15.7.15

Concerto pour la main morte – Olivier Bleys


Les voyages peuvent être une source bienvenue d’inspiration. C’est en tout état de cause le cas pour Olivier Bleys qui a eu la chance de faire partie des huit écrivains sélectionnés pour aller découvrir les immensités russes à bord de l’Orient-Express puis, et surtout, d’un navire de croisière qui les a emmenés de Krasnoïarsk, en Sibérie, jusqu’à 300 kilomètres au nord du cercle polaire. Un voyage qui nécessairement suscite l’imaginaire, imprime des images qui deviennent autant de sources d’inspiration.

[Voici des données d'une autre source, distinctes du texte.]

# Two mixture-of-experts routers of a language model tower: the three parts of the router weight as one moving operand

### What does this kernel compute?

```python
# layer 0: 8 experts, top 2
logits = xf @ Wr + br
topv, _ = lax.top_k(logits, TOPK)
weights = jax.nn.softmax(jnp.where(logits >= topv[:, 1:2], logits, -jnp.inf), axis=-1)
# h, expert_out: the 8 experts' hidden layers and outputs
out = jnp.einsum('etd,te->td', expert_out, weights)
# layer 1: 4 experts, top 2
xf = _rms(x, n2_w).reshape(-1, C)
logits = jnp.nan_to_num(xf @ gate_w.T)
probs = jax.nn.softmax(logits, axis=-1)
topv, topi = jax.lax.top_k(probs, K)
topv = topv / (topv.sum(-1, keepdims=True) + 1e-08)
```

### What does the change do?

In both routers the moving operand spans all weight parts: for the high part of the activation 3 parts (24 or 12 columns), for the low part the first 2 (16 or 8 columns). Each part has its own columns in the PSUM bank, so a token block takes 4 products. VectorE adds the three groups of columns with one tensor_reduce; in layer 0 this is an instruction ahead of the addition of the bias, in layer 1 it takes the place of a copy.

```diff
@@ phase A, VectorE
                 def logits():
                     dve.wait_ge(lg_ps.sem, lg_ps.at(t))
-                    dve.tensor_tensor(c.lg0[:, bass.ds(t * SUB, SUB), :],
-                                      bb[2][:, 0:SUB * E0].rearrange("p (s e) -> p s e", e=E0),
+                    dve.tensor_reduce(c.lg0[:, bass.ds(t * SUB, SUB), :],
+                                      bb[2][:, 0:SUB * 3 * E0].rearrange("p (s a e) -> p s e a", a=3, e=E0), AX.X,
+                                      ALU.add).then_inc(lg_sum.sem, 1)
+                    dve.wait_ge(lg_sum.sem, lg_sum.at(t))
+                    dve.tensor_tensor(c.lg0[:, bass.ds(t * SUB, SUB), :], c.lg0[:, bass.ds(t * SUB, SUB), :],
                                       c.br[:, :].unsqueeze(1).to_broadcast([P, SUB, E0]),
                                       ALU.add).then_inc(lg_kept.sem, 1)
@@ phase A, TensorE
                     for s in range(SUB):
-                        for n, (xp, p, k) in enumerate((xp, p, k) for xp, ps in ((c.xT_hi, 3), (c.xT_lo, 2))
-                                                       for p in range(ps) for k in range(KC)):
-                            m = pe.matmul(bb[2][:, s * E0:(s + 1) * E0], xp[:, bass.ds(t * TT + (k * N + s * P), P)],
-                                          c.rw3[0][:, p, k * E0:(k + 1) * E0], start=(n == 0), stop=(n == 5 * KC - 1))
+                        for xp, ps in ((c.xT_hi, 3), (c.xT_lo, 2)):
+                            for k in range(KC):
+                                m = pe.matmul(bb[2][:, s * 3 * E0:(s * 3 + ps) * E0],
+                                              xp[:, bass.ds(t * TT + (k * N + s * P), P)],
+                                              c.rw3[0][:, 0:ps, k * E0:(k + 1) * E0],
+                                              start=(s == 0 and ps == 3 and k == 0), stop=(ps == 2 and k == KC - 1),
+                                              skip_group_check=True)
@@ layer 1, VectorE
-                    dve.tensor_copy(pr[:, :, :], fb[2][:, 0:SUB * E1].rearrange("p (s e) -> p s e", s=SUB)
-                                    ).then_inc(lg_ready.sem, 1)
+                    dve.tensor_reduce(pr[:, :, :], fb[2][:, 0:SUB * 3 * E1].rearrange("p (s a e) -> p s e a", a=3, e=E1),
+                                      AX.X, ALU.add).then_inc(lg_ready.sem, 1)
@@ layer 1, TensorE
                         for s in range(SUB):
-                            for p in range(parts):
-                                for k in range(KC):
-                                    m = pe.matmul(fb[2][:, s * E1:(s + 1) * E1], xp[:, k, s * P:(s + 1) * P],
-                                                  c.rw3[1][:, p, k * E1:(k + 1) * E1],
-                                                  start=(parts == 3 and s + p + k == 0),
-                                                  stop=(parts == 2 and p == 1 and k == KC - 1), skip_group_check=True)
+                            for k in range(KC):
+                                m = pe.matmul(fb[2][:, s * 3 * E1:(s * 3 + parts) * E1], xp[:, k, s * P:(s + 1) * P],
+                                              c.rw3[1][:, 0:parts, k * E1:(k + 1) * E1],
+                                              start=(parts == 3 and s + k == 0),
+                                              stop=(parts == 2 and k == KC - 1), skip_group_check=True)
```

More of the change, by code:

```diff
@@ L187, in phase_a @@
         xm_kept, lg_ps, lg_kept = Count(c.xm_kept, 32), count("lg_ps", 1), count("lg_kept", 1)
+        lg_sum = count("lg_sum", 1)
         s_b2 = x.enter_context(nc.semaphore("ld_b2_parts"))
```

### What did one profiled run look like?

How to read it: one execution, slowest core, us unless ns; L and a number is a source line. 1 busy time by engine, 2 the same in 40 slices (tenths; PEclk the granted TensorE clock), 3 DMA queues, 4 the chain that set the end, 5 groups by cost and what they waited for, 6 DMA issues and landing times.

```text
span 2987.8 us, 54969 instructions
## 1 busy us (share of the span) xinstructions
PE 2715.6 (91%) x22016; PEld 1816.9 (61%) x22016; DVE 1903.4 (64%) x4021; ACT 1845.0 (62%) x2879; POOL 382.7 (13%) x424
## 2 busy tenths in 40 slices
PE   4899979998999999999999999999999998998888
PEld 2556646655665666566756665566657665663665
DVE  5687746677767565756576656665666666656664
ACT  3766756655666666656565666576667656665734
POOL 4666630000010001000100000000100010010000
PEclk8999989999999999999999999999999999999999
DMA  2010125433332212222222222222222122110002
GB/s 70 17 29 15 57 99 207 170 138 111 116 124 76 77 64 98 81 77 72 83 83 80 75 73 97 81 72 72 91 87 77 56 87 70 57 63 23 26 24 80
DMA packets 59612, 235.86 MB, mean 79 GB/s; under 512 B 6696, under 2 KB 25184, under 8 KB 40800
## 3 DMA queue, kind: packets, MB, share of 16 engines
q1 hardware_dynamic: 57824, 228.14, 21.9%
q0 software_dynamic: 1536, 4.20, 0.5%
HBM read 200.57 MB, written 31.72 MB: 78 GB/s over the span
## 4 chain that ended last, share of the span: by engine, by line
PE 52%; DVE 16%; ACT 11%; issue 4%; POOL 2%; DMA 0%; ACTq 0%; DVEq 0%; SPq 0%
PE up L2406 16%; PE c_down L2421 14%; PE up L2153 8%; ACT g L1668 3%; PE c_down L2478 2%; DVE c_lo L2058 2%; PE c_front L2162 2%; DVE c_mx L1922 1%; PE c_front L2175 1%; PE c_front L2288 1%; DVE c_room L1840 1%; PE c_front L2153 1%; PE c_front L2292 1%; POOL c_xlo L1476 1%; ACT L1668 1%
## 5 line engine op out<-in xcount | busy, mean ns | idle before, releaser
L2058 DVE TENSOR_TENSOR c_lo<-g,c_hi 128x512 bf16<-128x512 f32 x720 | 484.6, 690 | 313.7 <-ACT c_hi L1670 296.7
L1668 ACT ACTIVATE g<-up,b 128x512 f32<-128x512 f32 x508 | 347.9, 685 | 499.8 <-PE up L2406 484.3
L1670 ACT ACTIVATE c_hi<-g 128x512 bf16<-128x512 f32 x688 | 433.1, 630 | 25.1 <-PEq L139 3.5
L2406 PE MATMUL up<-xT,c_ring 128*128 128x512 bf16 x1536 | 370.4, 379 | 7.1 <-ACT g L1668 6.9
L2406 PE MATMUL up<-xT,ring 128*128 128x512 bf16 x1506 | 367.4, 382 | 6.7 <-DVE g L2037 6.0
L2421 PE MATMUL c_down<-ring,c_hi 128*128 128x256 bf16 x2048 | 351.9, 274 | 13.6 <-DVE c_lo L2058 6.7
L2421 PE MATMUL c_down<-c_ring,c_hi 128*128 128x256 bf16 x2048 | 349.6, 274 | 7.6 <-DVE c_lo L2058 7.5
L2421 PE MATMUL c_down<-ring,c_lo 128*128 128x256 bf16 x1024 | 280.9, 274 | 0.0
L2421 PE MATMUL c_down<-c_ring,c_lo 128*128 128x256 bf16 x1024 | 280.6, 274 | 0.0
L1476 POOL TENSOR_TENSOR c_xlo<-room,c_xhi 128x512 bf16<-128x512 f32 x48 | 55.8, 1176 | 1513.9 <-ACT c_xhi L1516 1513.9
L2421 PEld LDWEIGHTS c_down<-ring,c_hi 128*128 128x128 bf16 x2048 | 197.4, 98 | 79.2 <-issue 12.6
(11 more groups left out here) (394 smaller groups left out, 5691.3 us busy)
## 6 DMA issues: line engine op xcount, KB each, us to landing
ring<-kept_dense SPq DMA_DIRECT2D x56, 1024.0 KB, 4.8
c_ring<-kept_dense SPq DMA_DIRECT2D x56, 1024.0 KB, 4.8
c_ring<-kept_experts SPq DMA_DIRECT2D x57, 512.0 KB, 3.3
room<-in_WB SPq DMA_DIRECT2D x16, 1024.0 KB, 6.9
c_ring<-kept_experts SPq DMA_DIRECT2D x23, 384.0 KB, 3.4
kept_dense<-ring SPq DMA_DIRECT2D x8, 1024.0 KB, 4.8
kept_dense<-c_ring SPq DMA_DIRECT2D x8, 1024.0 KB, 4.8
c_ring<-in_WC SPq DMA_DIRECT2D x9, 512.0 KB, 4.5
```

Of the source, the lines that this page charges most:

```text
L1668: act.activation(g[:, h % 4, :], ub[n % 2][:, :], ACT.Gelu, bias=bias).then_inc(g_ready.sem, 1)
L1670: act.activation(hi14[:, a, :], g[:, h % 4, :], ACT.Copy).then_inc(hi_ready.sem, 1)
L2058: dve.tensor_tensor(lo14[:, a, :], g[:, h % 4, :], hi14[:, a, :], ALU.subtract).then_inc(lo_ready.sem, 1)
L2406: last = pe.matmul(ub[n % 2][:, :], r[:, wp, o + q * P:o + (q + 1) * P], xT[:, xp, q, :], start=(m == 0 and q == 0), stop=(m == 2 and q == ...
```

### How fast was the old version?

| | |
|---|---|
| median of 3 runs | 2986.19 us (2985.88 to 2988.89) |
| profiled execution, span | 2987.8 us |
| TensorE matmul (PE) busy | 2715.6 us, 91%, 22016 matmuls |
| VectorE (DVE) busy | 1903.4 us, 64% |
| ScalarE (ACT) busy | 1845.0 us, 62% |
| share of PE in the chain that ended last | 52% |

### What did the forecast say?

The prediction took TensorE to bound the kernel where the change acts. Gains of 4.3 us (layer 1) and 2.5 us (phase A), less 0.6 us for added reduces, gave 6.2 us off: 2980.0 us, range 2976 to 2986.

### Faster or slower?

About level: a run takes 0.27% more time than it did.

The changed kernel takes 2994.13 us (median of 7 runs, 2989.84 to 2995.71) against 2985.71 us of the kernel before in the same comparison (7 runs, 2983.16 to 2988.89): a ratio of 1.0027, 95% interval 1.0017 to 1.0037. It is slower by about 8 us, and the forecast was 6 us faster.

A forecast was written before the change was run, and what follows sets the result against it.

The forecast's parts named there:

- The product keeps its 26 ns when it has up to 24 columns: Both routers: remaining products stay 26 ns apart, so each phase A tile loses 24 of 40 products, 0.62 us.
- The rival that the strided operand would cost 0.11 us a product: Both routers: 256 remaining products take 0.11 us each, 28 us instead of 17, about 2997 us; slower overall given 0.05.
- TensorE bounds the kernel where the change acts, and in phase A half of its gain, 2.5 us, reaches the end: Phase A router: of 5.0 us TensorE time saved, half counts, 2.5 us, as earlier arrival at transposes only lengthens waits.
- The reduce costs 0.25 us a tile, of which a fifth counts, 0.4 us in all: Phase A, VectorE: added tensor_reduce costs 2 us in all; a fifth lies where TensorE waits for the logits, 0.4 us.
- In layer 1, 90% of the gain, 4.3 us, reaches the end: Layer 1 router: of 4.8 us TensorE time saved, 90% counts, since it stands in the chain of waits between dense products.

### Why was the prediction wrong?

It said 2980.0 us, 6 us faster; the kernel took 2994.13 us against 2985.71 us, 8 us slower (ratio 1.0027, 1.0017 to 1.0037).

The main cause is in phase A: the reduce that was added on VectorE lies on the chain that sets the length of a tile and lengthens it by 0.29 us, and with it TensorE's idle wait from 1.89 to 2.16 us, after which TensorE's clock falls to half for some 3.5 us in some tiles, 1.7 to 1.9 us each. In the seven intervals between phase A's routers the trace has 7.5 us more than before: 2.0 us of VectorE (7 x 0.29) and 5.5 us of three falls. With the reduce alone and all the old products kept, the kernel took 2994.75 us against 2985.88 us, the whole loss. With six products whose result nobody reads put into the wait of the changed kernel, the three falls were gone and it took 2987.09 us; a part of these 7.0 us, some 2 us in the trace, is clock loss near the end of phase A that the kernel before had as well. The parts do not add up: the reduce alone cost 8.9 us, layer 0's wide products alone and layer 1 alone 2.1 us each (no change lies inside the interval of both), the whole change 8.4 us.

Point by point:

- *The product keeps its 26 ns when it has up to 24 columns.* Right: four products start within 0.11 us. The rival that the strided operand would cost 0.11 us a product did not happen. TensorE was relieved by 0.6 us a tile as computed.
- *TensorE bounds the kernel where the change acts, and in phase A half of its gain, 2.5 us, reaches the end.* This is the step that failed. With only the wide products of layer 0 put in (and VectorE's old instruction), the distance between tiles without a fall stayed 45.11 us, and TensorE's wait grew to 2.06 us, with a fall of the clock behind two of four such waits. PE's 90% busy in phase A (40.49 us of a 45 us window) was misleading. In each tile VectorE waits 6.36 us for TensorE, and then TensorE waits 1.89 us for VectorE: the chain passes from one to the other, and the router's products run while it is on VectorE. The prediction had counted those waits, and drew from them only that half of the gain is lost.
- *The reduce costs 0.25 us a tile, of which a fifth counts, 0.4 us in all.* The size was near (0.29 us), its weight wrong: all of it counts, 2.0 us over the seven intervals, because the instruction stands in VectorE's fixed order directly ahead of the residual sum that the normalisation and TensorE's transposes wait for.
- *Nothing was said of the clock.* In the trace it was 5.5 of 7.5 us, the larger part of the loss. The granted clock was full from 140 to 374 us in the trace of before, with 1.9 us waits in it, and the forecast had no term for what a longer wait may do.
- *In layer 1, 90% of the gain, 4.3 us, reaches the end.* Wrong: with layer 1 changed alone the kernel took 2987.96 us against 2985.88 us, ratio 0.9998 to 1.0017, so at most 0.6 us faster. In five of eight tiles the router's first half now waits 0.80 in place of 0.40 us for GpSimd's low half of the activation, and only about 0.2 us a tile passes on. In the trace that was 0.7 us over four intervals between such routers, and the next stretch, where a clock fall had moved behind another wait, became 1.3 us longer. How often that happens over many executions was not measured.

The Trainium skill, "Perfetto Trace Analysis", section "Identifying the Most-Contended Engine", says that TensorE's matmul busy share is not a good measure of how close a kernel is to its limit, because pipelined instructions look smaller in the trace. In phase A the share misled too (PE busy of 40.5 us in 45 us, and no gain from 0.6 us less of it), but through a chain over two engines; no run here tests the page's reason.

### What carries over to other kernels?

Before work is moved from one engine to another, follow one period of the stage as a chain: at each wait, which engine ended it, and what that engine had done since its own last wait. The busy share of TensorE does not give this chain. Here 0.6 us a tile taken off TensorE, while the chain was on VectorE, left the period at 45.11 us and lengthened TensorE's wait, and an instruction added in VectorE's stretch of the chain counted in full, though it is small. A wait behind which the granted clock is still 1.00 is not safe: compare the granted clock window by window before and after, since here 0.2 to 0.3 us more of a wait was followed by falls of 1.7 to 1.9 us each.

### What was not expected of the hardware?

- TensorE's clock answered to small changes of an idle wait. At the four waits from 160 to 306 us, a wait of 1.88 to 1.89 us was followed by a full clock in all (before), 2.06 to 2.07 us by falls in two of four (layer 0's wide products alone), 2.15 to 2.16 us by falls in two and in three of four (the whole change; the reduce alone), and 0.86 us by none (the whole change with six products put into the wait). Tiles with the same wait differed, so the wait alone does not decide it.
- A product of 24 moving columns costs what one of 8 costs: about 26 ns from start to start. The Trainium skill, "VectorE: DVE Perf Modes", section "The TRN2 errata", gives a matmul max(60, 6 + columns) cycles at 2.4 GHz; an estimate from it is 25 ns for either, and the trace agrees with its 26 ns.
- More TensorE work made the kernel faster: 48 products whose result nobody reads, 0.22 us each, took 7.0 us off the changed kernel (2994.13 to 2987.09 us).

On sait depuis le très joli roman « Le colonel désaccordé » qu’Olivier Bleys aime la musique. C’est autour d’elle qu’il construit donc son nouveau roman comme le titre le laisse entendre sans ambiguïté.

Pour l’auteur, la musique est source de surprises et, surtout, de situations porteuses de décalage dans lesquelles les personnages dont on attend qu’ils se comportent selon des normes bien établies deviennent les sujets de troubles et de confrontations face à des défis a priori insurmontables.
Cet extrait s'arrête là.